Hoy ya cerramos este retiro, pero permítanme informarles que el siguiente será entre el 3 y el 8 de noviembre de este año en la isla de Egina, donde está enterrado San Nectario, uno de nuestros santos más famosos. Es nuestro retiro griego, pero también es para cualquiera que quiera unirse. No tendremos más de 100 personas. Cincuenta plazas ya están ocupadas por griegos.
También estamos planeando una gran peregrinación para el año que viene, en octubre. Será en Egipto, donde se estuvo escondiendo la Sagrada Familia. Aún no conocemos las fechas exactas, pero pronto podremos anunciarlas.
Y ahora dejadme deciros: nunca perdáis el valor al evangelizar los Mensajes. Sí, no es fácil en un mundo racionalizado y siempre habrá quienes se escandalicen cuando les digáis que Dios está vivo y que aún hoy nos habla a través de un ser humano. Estos cristianos, dijo el Papa Francisco en una de sus homilías, son cristianos cerrados de mente, están atrapados, tristes… estos cristianos, dijo, no son libres. ¿Por qué? Porque temen la libertad del Espíritu Santo que se obtiene a través de la predicación. Este, entonces, es el escándalo de la predicación, del que hablaba San Pablo: el escándalo de predicar, que termina en el escándalo de la Cruz.»
Como dije, la misión que Cristo me ha dado a mí y a vosotros no es fácil, pero ¿qué esperamos? Cristo dijo: «Tu misión es reunir a mi pueblo bajo un solo Nombre, mi Nombre, y compartir el pan juntos.» ¿Esperamos caminar sobre pétalos de rosa, con música sonando?

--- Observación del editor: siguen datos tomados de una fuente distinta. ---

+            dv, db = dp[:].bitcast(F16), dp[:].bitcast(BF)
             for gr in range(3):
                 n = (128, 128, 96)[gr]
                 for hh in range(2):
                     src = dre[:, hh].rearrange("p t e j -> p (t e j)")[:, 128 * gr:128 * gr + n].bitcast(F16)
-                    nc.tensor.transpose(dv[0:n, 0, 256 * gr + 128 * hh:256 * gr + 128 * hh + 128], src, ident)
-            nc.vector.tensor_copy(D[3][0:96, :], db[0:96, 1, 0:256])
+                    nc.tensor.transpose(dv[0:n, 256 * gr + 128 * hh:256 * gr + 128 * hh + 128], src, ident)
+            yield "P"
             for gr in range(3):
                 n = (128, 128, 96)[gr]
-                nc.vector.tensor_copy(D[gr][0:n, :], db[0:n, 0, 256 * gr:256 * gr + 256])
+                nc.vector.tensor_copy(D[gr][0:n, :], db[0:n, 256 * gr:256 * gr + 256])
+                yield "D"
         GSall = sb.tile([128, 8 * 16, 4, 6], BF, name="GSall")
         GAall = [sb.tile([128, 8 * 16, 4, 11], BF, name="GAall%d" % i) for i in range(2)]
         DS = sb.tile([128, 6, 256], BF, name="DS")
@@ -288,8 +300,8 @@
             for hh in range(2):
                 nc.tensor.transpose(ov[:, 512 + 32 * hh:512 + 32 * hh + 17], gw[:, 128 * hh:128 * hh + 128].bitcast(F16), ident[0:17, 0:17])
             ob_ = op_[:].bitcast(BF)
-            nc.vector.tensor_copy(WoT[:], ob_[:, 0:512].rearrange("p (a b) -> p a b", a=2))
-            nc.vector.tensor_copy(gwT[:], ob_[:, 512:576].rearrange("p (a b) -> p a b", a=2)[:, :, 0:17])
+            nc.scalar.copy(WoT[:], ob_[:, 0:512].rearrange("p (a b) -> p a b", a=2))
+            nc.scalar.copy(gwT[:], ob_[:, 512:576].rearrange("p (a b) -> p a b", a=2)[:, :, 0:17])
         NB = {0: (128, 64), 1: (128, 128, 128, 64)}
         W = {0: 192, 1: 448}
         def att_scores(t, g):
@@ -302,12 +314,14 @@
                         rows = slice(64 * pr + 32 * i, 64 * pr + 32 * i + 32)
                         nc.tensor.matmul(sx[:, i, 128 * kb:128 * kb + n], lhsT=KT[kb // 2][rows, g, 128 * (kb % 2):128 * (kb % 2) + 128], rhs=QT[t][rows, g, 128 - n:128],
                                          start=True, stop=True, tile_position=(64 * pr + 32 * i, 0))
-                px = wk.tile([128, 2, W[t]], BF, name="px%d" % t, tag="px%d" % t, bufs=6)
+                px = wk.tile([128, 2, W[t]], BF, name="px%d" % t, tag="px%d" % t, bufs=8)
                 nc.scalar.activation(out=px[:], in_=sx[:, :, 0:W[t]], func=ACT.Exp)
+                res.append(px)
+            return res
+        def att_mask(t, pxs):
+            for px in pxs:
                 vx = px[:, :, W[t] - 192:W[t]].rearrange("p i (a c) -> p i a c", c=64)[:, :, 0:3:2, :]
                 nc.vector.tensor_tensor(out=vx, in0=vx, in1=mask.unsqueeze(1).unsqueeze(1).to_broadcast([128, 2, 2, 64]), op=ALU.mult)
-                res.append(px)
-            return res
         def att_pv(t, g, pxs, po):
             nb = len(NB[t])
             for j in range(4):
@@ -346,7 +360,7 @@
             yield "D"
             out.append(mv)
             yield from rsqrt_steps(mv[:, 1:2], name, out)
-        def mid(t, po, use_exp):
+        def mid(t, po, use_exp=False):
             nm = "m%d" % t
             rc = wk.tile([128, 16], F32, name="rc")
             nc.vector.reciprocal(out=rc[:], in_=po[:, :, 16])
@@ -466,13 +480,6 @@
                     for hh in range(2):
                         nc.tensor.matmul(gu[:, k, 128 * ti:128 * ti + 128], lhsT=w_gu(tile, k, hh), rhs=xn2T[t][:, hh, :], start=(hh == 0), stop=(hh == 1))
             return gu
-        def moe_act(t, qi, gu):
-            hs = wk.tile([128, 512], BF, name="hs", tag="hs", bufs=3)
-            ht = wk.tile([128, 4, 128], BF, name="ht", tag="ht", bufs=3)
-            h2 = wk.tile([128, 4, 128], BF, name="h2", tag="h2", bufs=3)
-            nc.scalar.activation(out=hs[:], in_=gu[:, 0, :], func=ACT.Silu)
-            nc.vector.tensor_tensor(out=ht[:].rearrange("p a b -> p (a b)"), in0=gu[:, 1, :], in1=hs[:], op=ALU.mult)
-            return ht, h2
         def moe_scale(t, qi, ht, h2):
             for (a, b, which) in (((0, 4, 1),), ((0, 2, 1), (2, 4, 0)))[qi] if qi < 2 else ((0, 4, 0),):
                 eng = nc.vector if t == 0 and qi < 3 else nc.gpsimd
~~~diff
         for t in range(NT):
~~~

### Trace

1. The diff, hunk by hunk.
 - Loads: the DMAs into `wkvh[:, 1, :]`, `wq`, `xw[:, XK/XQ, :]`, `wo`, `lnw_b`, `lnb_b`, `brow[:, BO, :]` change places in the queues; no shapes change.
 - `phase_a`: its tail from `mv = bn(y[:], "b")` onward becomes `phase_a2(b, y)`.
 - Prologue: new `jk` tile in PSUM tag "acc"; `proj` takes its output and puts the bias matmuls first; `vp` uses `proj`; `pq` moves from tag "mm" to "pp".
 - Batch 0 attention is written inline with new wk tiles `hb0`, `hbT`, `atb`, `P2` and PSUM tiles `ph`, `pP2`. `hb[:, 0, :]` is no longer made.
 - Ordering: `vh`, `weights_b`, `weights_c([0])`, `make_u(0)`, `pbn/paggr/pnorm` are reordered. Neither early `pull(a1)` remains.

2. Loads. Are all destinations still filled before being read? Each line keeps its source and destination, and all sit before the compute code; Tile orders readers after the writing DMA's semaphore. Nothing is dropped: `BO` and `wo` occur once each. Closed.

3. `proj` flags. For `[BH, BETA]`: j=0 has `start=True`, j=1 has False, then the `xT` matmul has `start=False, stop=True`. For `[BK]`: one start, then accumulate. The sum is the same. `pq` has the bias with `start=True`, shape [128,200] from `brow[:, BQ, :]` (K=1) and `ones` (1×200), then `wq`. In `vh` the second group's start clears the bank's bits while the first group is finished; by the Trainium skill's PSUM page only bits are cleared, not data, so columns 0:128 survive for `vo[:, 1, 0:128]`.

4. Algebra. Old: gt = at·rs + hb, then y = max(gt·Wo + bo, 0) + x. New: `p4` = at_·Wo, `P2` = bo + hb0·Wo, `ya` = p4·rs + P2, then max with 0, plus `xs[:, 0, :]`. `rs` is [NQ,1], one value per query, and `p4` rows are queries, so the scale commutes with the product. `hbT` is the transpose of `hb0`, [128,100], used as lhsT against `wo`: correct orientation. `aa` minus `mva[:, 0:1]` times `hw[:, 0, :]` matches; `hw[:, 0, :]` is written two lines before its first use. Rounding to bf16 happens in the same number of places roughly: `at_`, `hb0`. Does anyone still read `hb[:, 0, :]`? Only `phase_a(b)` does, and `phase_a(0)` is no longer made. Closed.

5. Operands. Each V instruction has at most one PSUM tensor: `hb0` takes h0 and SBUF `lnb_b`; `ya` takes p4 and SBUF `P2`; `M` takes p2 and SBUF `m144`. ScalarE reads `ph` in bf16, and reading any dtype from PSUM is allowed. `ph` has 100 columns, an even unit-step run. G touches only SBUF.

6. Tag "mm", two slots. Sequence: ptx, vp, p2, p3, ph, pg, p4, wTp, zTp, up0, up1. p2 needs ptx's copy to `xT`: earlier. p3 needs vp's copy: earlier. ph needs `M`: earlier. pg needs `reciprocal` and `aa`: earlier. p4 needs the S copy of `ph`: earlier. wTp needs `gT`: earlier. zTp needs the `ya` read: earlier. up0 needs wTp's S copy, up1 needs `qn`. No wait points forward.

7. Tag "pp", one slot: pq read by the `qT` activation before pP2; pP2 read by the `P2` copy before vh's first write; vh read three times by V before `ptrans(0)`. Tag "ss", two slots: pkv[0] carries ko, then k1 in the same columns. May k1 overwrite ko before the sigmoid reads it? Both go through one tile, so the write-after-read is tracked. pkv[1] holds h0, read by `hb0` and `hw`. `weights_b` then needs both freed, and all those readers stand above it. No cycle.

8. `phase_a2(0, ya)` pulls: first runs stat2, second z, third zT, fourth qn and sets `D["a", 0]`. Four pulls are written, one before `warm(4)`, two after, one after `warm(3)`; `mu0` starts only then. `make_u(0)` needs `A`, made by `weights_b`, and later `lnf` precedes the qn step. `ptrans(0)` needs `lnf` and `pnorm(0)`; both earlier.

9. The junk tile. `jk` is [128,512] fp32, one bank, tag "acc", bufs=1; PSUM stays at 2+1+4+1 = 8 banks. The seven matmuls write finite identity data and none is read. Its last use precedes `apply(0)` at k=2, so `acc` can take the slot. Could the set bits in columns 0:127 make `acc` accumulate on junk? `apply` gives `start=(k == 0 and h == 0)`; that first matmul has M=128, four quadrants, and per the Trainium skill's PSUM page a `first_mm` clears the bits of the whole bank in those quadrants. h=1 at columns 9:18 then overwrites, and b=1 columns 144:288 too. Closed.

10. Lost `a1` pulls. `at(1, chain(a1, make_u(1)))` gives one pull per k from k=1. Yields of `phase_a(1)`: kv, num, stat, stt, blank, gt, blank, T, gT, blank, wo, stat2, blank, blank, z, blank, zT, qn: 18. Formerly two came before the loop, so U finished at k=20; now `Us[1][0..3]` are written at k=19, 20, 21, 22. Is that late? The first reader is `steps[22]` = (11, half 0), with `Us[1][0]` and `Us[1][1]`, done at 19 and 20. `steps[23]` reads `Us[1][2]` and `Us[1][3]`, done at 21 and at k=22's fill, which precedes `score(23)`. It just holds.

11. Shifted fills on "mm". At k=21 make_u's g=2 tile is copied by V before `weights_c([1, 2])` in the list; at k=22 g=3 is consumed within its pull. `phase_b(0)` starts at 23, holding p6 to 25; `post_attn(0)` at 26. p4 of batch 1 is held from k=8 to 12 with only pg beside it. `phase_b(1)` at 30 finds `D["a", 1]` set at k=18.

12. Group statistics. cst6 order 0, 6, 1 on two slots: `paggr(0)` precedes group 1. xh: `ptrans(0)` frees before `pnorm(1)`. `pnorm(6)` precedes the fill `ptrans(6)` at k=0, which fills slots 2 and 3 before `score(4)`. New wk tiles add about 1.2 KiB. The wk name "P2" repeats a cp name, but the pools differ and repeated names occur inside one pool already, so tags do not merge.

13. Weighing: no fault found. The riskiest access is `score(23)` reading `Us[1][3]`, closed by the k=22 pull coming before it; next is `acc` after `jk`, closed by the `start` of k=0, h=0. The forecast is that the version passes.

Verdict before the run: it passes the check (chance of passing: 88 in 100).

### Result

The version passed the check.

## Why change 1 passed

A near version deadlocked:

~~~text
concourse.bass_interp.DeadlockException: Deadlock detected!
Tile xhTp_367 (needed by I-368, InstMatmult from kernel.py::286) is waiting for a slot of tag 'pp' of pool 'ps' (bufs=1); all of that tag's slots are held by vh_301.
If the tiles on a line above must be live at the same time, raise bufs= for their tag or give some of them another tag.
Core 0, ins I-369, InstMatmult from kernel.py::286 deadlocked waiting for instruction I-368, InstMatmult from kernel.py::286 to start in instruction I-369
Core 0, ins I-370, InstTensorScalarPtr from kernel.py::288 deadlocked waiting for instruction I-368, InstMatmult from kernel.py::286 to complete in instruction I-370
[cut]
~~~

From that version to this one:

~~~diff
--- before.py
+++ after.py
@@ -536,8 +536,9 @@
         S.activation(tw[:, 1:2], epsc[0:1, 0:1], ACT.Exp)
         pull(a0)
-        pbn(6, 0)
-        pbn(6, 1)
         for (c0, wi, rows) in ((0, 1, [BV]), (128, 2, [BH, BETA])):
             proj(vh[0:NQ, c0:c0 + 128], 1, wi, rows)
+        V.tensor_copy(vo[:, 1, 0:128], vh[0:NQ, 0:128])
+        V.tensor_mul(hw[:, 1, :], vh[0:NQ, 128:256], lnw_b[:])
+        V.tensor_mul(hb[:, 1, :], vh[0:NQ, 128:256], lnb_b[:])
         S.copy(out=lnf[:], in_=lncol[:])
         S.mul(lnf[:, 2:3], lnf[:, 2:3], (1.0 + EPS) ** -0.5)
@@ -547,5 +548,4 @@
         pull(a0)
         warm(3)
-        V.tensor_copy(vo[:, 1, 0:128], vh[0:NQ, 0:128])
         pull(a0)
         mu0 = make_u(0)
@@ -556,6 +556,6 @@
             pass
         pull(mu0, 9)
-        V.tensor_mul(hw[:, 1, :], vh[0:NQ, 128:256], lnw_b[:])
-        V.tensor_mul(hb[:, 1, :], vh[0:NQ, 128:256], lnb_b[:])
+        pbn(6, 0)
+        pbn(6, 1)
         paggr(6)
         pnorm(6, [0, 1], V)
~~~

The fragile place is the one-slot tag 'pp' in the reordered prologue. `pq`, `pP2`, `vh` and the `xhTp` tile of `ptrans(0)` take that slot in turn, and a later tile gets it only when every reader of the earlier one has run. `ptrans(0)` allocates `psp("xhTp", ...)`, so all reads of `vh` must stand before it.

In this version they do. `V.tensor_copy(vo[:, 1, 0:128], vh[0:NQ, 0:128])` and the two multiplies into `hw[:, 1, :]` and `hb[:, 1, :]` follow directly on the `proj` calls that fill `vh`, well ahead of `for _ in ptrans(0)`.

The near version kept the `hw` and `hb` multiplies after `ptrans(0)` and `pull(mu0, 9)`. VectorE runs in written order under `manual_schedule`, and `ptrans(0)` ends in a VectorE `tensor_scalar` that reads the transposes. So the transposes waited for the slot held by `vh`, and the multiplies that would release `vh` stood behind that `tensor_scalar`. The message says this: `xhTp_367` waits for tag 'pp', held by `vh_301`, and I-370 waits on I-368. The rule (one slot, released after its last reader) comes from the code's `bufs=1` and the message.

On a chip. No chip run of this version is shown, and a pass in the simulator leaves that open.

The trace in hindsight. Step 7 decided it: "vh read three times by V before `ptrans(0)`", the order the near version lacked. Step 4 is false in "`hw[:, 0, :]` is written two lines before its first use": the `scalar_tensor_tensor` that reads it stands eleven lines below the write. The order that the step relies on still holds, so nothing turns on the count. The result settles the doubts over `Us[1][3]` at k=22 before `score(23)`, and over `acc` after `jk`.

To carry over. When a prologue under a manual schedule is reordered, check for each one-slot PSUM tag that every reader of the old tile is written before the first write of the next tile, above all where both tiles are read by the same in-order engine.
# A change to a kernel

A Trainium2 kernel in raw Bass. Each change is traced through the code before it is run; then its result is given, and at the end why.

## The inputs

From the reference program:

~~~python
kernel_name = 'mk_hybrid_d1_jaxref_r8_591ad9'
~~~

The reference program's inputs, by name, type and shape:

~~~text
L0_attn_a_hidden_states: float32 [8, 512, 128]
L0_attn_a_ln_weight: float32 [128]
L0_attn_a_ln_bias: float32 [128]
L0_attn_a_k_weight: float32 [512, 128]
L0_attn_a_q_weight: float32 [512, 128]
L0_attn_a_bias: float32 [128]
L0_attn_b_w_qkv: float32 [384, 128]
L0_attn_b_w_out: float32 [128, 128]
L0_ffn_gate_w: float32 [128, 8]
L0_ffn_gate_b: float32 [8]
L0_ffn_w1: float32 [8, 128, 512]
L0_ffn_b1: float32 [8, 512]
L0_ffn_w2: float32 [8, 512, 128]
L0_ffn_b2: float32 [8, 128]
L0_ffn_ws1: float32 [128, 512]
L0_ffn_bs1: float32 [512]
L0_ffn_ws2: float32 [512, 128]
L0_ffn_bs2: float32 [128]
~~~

No, sino que seguimos las huellas de los pasos manchados de sangre de nuestro Salvador, oyendo cacofonías a nuestro alrededor…
Pero cuando escuchas la súplica de nuestro Señor clamando: «¿Hay alguien dispuesto a trabajar con vigor y amor para reconstruir esta Casa tambaleante? ¿Hay alguien ahí dentro dispuesto a defender esta Casa? ¿Hay alguien que entienda ahora lo que estoy diciendo? ¿Hay alguien en Mi Casa dispuesto a expandir el Reino de Dios ?» (20 de agosto de 1998) ¿Cómo puedes entonces resistirte a Su Llamado de Unidad y de embellecer Su Casa?
Así que, que nuestros diálogos doctrinales comiencen con el Espíritu Santo. Que Él sea quien nos tire de la manga para mostrarnos en nuestro corazón que la esencia de la doctrina debe basarse en el amor y la humildad, que es la clave de la Unidad.